- **YOUR OBJECTIVE**
Below are several records. Retype exactly those lines running from the one with "ScalarE shows the" through the one with "Just before, from", end lines included, and no others.

━━━ DATA PROVIDED

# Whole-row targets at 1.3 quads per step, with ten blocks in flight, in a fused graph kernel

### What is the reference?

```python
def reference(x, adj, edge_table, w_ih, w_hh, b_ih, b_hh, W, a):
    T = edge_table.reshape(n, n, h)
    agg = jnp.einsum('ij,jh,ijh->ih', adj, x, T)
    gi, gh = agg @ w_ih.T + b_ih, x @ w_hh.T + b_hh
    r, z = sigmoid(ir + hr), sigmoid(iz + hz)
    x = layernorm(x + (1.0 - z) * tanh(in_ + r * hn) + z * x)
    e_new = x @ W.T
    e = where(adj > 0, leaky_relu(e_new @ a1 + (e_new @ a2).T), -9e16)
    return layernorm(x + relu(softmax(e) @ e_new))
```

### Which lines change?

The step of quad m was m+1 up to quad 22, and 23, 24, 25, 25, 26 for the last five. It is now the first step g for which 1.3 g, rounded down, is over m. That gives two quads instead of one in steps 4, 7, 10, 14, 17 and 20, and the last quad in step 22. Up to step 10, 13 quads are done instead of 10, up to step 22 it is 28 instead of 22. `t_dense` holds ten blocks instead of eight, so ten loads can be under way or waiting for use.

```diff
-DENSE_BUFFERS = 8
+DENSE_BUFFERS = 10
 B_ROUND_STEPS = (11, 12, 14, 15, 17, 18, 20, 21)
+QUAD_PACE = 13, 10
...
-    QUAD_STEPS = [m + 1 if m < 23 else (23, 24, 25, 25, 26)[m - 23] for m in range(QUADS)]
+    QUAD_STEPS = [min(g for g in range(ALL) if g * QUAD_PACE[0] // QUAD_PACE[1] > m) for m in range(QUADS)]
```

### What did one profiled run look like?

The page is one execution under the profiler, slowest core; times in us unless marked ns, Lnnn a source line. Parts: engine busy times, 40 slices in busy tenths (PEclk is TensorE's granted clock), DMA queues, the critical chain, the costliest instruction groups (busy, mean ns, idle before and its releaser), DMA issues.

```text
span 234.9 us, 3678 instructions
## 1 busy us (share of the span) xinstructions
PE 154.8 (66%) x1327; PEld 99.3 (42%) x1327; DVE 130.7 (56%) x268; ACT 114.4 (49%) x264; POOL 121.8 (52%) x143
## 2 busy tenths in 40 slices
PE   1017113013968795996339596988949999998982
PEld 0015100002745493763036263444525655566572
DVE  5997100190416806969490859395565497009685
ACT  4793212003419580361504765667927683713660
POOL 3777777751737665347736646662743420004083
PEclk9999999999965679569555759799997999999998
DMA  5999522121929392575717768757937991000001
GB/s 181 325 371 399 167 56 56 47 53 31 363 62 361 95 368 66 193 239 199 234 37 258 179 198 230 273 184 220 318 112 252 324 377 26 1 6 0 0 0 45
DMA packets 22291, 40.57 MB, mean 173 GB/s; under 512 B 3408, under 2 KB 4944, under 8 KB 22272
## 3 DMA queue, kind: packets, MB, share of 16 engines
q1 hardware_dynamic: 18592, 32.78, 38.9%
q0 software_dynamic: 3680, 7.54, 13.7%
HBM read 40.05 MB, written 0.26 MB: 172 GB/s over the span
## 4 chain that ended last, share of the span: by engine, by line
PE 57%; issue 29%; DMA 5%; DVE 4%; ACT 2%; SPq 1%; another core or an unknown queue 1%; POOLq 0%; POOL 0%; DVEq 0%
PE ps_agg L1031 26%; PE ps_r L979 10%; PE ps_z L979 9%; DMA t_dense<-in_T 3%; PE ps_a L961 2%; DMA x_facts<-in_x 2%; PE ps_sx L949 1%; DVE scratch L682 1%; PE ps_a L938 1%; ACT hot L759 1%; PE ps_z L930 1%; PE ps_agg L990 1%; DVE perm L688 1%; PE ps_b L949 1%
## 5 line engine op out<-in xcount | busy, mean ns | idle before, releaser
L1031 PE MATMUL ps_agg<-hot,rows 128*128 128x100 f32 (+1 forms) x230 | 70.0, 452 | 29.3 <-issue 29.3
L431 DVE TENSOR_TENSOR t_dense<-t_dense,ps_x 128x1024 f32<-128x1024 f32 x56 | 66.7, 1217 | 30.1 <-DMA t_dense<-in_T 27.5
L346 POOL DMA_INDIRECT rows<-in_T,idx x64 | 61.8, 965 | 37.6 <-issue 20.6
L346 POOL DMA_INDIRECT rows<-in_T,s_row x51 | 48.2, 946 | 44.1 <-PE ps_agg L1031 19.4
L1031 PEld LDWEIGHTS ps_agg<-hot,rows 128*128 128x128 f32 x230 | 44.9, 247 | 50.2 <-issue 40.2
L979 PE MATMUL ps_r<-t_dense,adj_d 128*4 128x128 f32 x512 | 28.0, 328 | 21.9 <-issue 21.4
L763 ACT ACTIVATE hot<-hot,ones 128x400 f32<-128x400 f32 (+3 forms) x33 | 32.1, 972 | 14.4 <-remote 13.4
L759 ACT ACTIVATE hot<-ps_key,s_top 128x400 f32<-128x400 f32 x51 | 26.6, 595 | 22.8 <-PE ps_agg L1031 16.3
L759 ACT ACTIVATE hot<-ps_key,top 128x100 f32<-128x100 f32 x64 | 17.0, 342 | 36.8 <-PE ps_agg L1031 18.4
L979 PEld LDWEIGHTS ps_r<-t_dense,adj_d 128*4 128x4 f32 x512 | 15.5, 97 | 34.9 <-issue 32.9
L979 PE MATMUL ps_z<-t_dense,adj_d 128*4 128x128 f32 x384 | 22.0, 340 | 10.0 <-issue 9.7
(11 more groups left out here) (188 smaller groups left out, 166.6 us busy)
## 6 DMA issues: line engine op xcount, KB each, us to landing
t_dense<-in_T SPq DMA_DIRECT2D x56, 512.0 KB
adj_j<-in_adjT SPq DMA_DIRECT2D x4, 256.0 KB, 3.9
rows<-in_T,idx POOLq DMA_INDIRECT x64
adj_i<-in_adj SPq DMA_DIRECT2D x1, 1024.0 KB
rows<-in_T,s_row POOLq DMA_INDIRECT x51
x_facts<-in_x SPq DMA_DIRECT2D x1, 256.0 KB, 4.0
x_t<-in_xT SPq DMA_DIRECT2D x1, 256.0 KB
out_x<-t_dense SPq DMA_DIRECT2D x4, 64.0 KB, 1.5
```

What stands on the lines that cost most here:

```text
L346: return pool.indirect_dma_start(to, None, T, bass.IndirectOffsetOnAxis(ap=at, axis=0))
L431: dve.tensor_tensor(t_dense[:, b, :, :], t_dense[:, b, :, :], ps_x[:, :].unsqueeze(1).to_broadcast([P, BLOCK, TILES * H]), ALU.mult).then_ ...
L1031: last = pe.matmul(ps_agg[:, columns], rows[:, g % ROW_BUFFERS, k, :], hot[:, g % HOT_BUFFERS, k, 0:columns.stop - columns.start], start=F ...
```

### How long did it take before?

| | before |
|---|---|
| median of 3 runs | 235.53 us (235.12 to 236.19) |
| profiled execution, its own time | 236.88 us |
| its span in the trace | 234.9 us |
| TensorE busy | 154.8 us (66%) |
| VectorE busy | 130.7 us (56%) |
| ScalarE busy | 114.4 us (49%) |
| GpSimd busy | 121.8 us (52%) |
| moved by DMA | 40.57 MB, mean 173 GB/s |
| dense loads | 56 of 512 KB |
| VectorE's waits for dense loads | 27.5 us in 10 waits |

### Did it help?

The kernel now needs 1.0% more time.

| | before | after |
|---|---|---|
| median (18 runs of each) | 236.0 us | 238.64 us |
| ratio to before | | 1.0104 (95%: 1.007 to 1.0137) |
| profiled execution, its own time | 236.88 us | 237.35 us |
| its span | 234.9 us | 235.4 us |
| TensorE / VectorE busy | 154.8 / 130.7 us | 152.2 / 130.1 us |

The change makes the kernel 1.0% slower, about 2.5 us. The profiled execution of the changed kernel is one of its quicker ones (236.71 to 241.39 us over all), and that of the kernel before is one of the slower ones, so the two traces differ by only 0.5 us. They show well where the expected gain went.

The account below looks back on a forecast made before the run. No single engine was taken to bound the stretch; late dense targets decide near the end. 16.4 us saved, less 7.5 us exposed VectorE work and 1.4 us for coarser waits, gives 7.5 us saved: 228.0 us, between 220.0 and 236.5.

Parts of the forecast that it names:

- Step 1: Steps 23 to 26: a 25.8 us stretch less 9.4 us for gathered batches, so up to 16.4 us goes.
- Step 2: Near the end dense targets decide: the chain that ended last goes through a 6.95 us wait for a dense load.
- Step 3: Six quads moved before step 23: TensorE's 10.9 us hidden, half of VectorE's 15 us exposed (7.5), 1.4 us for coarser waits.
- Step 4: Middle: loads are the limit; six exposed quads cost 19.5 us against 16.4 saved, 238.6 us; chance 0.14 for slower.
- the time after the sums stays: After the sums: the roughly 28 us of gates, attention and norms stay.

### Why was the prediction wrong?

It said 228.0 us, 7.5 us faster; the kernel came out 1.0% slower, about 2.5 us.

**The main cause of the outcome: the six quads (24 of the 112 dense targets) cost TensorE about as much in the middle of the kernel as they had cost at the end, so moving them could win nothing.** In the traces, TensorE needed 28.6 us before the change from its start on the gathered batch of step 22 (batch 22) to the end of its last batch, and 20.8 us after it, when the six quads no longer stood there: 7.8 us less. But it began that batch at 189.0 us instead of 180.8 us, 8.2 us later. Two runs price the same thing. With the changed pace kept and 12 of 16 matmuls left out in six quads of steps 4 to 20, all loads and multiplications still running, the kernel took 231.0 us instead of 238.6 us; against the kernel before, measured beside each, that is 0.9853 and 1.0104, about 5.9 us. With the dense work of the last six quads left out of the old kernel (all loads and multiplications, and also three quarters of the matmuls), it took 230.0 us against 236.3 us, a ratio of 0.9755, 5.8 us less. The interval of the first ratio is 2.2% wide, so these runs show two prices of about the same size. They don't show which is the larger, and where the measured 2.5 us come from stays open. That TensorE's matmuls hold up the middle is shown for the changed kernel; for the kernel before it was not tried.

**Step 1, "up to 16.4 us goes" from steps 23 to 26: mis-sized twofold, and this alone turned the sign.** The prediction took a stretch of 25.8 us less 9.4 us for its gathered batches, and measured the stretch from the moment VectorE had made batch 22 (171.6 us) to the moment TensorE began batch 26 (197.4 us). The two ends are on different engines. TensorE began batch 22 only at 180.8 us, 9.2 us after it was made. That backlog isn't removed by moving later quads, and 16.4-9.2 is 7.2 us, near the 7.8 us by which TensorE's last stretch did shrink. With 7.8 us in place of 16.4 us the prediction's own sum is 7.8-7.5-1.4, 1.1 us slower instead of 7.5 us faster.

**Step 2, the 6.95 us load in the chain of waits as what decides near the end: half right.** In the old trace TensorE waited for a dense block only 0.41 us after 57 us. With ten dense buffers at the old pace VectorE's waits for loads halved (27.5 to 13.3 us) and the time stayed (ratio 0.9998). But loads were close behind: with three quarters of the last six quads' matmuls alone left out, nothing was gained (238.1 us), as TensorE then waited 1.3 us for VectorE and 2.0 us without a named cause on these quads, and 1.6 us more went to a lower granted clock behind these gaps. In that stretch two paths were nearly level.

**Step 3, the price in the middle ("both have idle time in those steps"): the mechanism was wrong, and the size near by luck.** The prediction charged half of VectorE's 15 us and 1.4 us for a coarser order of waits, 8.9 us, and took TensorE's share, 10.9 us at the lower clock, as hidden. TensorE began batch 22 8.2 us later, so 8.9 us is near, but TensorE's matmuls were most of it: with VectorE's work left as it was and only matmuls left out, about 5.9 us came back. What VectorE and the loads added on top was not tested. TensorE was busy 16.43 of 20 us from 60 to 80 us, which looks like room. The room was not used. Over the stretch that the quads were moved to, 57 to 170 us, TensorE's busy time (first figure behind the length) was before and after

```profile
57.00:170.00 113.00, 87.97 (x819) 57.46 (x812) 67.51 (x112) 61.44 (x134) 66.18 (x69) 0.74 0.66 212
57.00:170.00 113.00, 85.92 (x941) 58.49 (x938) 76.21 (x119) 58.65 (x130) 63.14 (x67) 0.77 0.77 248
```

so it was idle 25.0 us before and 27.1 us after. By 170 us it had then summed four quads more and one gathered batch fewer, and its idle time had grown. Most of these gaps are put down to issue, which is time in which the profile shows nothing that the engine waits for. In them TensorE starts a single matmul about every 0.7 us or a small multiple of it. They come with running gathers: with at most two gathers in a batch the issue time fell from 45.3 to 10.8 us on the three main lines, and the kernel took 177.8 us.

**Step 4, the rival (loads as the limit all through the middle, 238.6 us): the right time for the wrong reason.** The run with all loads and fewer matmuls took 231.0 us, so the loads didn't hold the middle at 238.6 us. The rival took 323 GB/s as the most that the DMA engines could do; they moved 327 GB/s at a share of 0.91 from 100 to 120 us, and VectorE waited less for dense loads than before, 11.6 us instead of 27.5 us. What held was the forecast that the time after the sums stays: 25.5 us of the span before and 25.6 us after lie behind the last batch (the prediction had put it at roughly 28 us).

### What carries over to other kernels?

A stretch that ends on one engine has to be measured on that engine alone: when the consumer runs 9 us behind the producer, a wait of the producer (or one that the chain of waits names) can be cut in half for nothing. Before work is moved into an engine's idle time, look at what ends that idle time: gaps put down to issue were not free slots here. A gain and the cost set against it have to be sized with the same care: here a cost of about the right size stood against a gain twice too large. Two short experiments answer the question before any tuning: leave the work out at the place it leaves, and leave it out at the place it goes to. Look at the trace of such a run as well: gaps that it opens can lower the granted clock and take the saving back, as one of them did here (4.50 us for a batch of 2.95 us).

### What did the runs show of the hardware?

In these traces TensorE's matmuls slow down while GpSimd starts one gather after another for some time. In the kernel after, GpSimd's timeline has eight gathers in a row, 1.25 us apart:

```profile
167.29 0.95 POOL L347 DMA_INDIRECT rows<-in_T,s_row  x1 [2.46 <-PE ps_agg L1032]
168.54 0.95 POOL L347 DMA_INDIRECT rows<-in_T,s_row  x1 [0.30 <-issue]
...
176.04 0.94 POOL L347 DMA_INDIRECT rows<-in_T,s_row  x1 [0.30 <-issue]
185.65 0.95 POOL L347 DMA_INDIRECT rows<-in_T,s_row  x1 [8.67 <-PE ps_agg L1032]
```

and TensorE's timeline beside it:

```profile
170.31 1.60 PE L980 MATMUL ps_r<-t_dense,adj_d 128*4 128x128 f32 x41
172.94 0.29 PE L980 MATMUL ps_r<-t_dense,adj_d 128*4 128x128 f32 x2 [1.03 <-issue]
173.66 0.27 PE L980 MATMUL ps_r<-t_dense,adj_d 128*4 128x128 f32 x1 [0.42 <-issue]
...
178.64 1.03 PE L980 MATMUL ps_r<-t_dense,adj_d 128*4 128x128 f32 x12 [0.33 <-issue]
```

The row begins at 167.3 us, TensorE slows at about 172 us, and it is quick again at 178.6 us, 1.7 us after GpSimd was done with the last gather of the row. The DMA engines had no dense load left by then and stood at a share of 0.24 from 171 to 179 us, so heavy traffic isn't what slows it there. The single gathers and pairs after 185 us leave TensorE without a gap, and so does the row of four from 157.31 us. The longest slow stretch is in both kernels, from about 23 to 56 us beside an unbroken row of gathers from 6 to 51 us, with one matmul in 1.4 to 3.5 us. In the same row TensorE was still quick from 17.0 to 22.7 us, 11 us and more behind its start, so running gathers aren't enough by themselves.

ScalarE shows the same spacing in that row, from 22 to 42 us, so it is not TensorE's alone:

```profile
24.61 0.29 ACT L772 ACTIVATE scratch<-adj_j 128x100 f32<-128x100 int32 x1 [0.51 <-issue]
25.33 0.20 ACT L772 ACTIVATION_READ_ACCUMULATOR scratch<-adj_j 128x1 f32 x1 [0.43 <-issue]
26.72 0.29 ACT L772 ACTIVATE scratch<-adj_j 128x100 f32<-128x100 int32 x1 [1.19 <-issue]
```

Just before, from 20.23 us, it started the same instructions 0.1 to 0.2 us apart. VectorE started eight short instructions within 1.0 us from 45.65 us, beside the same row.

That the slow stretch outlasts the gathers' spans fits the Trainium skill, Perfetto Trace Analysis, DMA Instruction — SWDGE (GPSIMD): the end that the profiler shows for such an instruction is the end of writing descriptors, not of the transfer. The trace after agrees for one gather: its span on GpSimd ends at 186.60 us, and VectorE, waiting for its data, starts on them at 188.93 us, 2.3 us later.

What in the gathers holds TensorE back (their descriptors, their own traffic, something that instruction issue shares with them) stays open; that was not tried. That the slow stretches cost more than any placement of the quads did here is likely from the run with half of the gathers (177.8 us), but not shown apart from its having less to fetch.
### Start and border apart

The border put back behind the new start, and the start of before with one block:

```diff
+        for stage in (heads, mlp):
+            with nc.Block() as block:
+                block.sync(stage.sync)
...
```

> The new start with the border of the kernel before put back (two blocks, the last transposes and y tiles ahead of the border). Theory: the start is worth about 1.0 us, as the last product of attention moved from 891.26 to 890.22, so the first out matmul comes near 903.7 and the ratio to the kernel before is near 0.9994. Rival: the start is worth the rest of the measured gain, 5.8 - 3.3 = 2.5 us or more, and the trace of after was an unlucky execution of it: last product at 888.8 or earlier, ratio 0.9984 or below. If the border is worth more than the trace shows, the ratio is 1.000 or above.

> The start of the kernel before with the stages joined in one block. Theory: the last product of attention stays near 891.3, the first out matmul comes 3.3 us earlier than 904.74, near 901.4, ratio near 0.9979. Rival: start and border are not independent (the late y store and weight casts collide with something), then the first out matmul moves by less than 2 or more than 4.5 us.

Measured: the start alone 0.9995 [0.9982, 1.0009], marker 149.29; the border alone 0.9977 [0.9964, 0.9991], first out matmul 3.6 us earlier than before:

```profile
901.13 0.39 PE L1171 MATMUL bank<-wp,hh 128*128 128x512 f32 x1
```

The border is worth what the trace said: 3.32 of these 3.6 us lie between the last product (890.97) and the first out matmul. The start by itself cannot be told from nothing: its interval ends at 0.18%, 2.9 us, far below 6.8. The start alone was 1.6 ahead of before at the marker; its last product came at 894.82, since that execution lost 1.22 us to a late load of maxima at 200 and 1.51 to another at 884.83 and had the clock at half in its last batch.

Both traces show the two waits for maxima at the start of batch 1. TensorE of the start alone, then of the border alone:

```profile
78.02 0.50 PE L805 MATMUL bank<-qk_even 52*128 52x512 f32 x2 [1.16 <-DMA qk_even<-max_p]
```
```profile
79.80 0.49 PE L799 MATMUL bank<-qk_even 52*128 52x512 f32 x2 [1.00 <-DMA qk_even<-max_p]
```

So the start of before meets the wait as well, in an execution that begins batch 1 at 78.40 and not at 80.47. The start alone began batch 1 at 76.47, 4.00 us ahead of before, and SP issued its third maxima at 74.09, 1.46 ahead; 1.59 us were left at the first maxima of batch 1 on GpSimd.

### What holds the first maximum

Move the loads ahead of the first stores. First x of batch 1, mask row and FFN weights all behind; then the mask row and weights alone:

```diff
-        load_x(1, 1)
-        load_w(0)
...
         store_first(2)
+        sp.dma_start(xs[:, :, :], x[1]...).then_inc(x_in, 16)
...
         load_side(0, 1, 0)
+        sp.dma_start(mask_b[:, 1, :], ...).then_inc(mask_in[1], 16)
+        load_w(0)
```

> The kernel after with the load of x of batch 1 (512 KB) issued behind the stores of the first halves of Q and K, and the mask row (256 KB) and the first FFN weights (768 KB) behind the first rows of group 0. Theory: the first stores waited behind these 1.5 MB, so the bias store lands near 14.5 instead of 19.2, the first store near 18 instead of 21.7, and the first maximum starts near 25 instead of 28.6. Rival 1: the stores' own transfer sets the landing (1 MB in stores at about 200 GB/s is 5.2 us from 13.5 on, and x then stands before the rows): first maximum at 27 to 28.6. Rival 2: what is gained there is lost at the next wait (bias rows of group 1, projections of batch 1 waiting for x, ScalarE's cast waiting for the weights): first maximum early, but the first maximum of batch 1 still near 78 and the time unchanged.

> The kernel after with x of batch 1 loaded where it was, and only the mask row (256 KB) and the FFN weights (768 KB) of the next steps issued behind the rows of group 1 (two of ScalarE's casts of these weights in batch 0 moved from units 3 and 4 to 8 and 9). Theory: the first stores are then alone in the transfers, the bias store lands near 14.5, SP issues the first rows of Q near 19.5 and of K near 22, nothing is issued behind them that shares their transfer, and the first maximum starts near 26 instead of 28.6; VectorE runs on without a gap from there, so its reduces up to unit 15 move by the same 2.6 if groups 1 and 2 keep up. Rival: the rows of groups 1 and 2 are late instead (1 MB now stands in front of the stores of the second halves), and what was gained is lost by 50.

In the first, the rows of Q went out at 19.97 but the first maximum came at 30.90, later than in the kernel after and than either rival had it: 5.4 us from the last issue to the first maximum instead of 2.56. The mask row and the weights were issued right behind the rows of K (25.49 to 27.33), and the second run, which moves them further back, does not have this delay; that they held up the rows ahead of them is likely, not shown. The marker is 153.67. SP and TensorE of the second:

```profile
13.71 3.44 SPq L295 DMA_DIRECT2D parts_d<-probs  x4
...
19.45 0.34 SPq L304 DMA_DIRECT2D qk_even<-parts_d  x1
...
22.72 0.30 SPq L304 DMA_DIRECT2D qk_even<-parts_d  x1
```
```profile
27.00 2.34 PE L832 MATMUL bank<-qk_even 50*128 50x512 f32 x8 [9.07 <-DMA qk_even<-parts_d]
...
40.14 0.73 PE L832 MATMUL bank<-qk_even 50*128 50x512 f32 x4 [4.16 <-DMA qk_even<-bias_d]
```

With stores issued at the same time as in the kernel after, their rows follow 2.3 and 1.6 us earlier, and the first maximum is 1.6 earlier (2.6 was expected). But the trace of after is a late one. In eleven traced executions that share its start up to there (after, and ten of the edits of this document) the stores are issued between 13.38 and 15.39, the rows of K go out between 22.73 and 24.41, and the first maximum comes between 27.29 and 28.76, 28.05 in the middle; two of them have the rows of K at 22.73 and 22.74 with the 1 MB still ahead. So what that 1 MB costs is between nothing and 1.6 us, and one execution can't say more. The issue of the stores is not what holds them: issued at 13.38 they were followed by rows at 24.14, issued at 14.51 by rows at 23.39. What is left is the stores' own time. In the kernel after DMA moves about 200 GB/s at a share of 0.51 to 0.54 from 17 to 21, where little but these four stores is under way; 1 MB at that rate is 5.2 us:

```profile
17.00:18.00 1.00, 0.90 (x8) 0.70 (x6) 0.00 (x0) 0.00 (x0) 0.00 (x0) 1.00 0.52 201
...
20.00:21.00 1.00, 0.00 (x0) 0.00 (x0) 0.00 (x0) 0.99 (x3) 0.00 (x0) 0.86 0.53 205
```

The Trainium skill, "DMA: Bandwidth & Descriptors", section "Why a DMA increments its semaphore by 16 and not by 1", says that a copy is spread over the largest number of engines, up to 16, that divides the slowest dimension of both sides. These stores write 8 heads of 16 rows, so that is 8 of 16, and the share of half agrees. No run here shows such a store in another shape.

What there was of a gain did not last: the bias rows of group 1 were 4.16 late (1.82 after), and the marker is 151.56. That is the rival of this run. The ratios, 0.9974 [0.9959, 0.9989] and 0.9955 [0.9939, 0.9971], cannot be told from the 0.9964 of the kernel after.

━━━━━━

- **REPLY**
ScalarE shows the same spacing in that row, from 22 to 42 us, so it is not TensorE's alone:

```profile
24.61 0.29 ACT L772 ACTIVATE scratch<-adj_j 128x100 f32<-128x100 int32 x1 [0.51 <-issue]
25.33 0.20 ACT L772 ACTIVATION_READ_ACCUMULATOR scratch<-adj_j 128x1 f32 x1 [0.43 <-issue]
26.72 0.29 ACT L772 ACTIVATE scratch<-adj_j 128x100 f32<-128x100 int32 x1 [1.19 <-issue]
```

Just before, from 20.23 us, it started the same instructions 0.1 to 0.2 us apart. VectorE started eight short instructions within 1.0 us from 45.65 us, beside the same row.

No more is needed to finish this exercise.